Antes los cubanos llegaban mayormente en embarcaciones precarias, debilitados luego de pasar varios días en altamar, pero esa ya no es la norma. En 2007, la unidad de Angulo interceptó 26 embarcaciones precarias con cubanos a bordo y cinco lanchas modernas, pero en lo que va de 2008 su gente dio con 32 lanchas y con apenas seis balsas o botes modestos.

“Lo maneja una banda”, afirmó el pescador de Isla Mujeres José Sánchez, de 42 años. “Los traen a la isla, les cambian de ropa como si fueran un ciudadano común y corriente y los llevan a Cancún”, expresó.

De allí se dirigen a la frontera con Estados Unidos, donde deben presentar documentos de identidad y someterse a un control médico, tras lo cual son admitidos sin problemas.
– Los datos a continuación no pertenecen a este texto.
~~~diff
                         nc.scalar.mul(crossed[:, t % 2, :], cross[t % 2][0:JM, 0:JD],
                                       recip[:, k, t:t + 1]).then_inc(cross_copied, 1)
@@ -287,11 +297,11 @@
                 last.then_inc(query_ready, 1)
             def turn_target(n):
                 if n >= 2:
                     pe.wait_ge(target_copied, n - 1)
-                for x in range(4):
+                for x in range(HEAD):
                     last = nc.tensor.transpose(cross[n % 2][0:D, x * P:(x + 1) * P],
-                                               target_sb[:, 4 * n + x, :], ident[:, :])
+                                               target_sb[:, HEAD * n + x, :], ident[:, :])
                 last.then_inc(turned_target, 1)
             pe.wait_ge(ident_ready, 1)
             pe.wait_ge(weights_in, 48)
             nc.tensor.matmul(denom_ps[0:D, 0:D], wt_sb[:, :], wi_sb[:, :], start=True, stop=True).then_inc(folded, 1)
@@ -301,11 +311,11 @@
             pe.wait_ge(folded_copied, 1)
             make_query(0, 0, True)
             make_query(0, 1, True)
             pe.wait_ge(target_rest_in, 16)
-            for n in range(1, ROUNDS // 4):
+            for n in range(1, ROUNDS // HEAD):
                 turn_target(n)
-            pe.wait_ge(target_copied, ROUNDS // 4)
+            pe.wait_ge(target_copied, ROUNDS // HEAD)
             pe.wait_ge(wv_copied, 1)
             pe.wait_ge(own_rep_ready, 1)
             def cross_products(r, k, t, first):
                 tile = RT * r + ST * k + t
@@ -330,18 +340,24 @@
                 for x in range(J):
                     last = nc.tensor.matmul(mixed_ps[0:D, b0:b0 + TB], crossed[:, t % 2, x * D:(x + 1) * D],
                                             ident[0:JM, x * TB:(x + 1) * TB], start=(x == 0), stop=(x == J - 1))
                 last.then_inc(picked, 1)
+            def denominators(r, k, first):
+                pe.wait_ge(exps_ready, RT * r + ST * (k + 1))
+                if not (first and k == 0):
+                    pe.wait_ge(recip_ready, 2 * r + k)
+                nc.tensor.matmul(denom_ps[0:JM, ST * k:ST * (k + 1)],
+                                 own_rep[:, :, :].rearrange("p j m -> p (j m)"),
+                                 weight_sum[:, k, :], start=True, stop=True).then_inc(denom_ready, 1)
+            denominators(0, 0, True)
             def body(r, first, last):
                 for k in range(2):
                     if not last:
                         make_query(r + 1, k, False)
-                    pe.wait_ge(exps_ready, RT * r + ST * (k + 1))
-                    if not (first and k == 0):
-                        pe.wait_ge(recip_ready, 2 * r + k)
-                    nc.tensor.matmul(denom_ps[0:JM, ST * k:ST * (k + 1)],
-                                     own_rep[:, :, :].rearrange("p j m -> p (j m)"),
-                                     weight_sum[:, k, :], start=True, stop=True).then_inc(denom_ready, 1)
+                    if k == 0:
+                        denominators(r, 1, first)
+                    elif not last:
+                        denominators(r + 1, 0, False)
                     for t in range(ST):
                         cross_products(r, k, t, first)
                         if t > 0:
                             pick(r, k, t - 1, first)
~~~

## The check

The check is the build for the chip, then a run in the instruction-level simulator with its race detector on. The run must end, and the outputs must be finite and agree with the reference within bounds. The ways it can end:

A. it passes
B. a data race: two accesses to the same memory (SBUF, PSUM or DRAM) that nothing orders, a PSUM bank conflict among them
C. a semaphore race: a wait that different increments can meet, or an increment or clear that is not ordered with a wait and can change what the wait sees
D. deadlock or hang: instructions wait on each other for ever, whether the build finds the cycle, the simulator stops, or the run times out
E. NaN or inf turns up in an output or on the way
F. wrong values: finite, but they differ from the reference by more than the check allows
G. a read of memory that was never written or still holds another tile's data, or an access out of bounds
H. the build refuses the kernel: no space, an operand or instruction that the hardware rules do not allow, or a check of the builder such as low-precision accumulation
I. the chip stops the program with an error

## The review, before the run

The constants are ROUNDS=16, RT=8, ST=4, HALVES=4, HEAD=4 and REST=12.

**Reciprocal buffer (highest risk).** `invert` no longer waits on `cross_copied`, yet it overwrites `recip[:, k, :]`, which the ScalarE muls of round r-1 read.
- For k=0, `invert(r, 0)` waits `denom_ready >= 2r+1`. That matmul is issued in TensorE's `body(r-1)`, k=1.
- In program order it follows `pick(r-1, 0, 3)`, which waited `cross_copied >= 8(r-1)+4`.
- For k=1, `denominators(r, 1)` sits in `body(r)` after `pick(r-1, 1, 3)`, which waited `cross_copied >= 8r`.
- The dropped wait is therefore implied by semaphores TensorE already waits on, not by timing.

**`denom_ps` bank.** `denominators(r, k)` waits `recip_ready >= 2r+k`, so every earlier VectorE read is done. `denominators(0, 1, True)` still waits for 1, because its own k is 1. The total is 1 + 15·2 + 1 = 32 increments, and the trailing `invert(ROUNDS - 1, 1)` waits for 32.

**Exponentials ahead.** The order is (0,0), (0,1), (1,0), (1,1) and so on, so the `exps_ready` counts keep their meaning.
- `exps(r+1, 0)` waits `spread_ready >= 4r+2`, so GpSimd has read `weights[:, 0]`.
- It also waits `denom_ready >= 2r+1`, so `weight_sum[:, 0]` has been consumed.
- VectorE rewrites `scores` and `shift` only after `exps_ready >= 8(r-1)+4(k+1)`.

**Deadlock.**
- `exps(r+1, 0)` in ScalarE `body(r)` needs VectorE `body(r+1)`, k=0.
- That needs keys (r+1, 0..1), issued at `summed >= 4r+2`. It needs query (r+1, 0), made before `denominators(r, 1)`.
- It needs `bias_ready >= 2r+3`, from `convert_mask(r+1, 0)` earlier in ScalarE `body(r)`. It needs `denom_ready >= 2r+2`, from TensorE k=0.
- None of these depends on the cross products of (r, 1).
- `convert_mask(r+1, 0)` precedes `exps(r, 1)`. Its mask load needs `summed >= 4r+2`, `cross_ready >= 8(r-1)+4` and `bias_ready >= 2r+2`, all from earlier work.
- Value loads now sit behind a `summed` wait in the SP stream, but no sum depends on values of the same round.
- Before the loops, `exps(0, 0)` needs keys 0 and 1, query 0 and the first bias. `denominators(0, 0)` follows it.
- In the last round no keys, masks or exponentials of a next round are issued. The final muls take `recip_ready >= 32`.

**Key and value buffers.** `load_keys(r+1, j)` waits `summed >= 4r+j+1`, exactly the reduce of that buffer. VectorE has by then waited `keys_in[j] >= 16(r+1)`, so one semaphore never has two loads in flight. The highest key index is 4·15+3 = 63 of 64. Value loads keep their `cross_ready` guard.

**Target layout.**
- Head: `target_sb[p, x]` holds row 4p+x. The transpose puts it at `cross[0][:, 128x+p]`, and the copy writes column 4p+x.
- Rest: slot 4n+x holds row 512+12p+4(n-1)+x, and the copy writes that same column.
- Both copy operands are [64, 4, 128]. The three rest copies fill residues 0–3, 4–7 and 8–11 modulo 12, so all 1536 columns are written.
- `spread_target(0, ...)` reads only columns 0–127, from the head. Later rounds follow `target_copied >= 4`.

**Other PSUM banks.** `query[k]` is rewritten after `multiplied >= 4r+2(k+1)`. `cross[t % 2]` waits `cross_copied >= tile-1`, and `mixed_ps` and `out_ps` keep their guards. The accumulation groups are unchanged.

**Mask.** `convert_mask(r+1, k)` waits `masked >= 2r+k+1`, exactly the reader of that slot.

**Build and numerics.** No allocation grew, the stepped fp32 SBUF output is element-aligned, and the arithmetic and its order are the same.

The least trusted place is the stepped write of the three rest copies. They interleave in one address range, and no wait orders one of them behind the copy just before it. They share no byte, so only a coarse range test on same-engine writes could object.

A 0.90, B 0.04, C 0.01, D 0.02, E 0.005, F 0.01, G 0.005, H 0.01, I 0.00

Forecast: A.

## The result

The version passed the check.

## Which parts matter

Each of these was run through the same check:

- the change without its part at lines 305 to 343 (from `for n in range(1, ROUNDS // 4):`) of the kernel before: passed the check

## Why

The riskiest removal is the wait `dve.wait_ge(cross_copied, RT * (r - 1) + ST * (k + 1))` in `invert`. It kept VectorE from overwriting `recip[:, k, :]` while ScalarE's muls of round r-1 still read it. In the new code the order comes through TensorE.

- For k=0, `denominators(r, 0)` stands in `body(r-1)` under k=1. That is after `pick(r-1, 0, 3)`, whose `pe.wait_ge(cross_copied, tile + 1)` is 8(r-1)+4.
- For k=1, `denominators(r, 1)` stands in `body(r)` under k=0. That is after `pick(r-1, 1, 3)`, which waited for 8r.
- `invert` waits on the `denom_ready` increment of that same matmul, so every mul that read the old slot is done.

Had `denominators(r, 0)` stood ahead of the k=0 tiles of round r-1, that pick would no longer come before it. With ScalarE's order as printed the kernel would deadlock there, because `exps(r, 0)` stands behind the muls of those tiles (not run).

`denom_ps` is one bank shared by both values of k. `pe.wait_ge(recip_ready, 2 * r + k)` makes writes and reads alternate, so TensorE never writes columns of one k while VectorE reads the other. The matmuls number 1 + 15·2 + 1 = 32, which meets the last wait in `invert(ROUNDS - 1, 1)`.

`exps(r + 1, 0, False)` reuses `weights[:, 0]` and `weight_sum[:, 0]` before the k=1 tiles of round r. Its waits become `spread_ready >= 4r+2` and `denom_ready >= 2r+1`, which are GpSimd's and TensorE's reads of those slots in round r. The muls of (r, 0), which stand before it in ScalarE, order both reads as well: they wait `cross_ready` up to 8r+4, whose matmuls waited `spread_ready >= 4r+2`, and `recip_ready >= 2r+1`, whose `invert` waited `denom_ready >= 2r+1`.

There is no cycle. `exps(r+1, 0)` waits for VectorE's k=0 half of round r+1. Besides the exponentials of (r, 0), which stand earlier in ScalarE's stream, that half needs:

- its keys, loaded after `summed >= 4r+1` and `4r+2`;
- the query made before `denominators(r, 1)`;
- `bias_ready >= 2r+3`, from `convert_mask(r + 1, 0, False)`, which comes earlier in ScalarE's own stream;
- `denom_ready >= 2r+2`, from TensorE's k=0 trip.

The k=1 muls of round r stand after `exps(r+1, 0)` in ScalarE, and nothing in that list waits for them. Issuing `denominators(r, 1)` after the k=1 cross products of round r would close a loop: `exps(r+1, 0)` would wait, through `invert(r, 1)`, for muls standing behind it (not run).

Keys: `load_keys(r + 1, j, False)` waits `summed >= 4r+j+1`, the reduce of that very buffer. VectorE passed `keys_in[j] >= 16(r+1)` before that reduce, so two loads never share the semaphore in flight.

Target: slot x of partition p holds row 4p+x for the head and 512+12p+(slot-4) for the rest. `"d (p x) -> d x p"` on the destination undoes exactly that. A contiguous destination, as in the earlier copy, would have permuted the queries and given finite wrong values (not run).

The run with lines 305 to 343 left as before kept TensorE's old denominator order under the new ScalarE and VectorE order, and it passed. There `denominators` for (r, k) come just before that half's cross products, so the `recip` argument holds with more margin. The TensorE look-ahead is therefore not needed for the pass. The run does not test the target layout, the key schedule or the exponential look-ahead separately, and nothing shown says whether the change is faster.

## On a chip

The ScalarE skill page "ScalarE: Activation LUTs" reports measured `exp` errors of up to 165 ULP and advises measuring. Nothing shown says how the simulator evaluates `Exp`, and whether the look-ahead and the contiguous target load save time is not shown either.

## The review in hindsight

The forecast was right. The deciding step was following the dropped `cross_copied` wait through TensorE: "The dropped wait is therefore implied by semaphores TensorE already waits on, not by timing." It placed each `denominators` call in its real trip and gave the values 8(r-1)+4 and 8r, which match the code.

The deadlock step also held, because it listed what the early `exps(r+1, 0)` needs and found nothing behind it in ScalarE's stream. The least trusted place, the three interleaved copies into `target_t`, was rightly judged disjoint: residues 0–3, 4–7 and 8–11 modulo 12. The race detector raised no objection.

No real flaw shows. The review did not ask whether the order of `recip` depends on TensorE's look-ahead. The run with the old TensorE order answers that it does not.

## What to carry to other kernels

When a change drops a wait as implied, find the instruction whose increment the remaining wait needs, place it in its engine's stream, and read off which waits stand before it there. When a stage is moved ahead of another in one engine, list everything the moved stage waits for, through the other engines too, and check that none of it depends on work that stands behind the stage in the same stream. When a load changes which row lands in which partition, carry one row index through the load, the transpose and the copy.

Esta ruta es tan segura que se cree que las autoridades interceptan apenas el 12% de los cubanos que intentan llegar a Estados Unidos, y al final de cuentas los deja seguir su camino.

En 2007, México detuvo a 1.359 cubanos y les negó el ingreso a 209. Este año fueron detenidos 422 y ninguno fue devuelto, según el funcionario de inmigración Luis Alberto Molina.

Méndez, miembro de una familia de exiliados cubanos de Miami, dice que ya no hay patriotismo en todo esto.

“Lo triste, y lo digo yo, que soy cubano-estadounidense, hijo de cubanos y sé por lo que pasa la gente en la Cuba comunista, es que ya no se trata de ir a ayudar a los familiares de uno”, manifestó. “Ahora lo que quieren es hacer dinero a costa de esta pobre gente inocente. Y si me agarran, los tiro al agua y me salvo”.